Random joe sixpacks plucked right off of the street, or folks like Military Medics and Civilian EMTs and Oncology Nurses and Trauma Surgeons, who have a lifetime of experience watching true pain in their patients and who know exactly what it looks like?
*And God only knows how they would categorize the undergraduates who like to hang out at sites like kink.com, watching naked people being tortured with cattle prods.
I often wonder how well our medical establishment has studied the euphoric effect of opiates and how they contribute to or even in some cases surpass the functional pain relief.
I had a traumatic hand injury two months ago which involved a partial amputation of one of my fingers. I experience a lot of "pins and needles" nerve stimulation and some false limb pain (pressure or stabbing-type sensation where I have no finger) and generalized fatigue in my hand. I take small (5 mg) doses of oxycodone once or twice a day and I "feel better" but without necessarily specific reduction of any one kind of pain -- I still feel it, but it bothers me less.

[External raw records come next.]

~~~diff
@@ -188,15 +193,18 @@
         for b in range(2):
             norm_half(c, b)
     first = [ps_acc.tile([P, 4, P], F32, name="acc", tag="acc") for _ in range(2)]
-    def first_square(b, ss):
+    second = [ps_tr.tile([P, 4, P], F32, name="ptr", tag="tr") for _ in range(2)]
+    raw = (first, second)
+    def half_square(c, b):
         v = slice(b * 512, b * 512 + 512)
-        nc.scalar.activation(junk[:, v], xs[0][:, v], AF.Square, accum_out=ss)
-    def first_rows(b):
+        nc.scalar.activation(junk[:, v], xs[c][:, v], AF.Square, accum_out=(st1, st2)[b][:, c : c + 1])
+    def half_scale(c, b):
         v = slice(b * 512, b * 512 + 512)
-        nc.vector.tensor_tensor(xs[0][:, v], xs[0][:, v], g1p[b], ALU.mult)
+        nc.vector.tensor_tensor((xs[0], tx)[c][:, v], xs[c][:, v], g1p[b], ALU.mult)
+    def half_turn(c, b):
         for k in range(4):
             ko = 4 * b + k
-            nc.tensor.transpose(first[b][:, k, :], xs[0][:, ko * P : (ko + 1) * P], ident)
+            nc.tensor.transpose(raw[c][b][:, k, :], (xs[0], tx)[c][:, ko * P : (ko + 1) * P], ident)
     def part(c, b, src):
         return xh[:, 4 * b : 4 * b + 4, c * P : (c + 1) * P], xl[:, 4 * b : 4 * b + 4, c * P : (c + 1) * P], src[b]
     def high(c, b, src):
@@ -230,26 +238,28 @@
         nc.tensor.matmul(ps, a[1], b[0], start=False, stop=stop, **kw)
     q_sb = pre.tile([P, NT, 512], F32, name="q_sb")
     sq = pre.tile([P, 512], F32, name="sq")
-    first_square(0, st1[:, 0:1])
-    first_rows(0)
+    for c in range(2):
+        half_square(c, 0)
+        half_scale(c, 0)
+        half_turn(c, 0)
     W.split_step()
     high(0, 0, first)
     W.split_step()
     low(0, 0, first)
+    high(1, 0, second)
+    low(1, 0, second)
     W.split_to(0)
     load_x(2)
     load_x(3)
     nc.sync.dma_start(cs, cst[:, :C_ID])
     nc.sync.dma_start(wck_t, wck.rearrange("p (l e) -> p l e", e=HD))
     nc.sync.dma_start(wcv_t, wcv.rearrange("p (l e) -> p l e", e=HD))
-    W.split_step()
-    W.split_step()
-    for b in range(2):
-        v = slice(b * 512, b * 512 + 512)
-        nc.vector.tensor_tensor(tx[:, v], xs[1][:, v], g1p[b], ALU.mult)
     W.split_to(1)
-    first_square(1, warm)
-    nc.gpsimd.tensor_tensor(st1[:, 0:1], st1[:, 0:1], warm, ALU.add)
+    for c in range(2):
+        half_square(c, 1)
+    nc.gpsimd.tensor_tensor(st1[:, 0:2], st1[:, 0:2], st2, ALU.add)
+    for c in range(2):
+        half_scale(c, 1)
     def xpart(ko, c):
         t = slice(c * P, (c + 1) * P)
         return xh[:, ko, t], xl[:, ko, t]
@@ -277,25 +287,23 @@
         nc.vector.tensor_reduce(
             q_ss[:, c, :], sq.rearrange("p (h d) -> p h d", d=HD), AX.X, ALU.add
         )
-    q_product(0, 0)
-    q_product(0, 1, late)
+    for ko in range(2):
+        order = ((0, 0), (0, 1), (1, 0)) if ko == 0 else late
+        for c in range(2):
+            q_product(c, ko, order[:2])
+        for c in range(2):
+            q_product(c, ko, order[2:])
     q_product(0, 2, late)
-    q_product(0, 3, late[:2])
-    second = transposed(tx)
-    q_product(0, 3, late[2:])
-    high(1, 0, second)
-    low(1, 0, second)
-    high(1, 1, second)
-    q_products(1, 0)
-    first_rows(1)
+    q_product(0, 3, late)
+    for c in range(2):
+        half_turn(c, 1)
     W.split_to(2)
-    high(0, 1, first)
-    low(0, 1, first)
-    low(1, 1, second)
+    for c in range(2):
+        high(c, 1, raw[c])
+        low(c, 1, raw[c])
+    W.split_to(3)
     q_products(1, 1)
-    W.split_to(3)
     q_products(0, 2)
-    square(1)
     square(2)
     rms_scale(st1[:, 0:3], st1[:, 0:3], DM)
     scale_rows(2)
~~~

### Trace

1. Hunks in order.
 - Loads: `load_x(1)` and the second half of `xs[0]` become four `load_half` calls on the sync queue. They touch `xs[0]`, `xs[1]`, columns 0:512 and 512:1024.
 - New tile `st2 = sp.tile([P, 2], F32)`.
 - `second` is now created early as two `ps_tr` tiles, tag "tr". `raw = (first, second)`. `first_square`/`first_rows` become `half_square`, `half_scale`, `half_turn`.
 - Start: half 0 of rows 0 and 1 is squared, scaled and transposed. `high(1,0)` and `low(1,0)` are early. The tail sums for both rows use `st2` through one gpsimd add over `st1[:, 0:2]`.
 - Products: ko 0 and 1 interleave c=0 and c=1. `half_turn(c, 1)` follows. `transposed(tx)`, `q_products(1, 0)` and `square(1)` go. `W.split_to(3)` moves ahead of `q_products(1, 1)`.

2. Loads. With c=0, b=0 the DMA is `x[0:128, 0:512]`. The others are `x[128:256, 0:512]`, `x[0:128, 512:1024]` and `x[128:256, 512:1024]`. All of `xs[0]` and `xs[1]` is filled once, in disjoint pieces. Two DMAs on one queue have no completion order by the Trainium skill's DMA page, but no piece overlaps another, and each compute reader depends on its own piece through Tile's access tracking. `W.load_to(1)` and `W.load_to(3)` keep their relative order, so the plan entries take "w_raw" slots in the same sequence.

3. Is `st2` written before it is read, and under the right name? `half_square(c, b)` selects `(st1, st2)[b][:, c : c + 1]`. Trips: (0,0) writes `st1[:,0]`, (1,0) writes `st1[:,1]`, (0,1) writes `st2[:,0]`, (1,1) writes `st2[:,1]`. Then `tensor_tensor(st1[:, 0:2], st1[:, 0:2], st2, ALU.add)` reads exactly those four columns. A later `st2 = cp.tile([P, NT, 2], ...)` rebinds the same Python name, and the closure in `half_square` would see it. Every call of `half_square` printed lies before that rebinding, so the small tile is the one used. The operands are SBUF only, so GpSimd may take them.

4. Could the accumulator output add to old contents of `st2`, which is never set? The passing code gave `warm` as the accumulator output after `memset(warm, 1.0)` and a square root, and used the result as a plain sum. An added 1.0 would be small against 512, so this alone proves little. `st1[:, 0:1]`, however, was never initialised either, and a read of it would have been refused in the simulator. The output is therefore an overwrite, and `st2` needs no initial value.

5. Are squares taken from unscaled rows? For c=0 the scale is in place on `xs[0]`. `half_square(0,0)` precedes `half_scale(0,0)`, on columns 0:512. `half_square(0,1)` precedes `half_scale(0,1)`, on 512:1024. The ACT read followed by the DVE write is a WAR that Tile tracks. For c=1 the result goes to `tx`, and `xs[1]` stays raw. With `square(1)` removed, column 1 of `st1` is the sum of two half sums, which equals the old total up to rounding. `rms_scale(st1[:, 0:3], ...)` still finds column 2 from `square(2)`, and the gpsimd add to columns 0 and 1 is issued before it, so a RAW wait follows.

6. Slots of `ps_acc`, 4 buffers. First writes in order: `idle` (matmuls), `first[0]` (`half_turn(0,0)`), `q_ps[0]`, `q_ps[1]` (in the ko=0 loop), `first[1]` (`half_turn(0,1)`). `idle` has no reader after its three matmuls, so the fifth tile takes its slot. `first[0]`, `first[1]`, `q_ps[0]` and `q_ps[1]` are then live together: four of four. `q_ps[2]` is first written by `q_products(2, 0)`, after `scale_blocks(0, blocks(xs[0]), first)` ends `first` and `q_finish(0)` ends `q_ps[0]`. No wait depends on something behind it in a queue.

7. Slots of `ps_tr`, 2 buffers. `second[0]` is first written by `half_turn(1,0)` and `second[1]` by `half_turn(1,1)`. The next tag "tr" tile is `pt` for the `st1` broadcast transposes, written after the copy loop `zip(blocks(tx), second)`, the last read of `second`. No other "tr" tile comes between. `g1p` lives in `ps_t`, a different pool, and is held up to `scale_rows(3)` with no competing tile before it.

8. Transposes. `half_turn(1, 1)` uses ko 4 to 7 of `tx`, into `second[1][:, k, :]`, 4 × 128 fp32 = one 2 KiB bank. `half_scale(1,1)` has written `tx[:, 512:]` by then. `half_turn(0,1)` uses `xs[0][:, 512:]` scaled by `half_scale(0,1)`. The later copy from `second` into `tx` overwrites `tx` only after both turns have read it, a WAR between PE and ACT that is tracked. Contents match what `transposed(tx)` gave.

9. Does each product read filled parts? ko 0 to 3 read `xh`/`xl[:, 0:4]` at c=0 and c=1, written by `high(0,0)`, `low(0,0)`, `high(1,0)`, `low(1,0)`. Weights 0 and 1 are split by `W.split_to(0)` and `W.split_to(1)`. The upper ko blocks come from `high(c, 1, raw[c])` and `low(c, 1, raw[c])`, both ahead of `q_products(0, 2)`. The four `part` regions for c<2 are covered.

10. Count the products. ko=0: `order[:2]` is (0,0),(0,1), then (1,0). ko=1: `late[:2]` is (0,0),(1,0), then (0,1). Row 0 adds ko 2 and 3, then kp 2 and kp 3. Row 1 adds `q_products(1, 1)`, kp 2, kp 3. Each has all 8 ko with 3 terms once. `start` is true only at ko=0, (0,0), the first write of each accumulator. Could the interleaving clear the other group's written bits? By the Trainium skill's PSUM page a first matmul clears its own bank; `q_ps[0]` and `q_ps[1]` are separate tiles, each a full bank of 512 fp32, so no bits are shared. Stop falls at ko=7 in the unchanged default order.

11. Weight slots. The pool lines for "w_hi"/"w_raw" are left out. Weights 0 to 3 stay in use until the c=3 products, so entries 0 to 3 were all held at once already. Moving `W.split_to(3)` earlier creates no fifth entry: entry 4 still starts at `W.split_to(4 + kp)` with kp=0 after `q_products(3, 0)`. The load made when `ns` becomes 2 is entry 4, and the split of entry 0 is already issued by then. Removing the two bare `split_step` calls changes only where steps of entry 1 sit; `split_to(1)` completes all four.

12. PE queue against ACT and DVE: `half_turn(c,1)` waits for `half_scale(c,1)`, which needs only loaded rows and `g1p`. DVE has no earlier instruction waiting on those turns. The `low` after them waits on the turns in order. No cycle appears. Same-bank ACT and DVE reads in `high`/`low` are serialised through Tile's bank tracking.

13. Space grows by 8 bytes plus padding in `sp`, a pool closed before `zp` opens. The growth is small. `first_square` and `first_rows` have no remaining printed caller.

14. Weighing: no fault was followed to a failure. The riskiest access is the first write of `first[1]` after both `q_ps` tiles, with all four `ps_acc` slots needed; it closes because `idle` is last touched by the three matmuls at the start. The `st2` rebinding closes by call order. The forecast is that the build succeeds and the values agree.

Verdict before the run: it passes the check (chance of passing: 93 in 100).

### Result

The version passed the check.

I don't think it's an addiction response; some days I take zero and don't feel any classic withdrawal symptom I've ever read about. But I sometimes wonder if the pain reduction is really the result of interaction with my pain, or because the eurphoric nature of the drug just makes me feel overall better, raising my psychological tolerance of pain without actually reducing the pain itself.
I wonder philosophically if it "matters" -- if the drug produces a euphoria that allows me to tolerate the pain, is that somehow less legitimate than some functional reduction of pain that may be the drug's principal purpose? What is the effect and what is the side effect? Os is it just a question of dose versus ancillary risks (whether it's addiction or some other more organic disturbance, eg, skin rash, etc).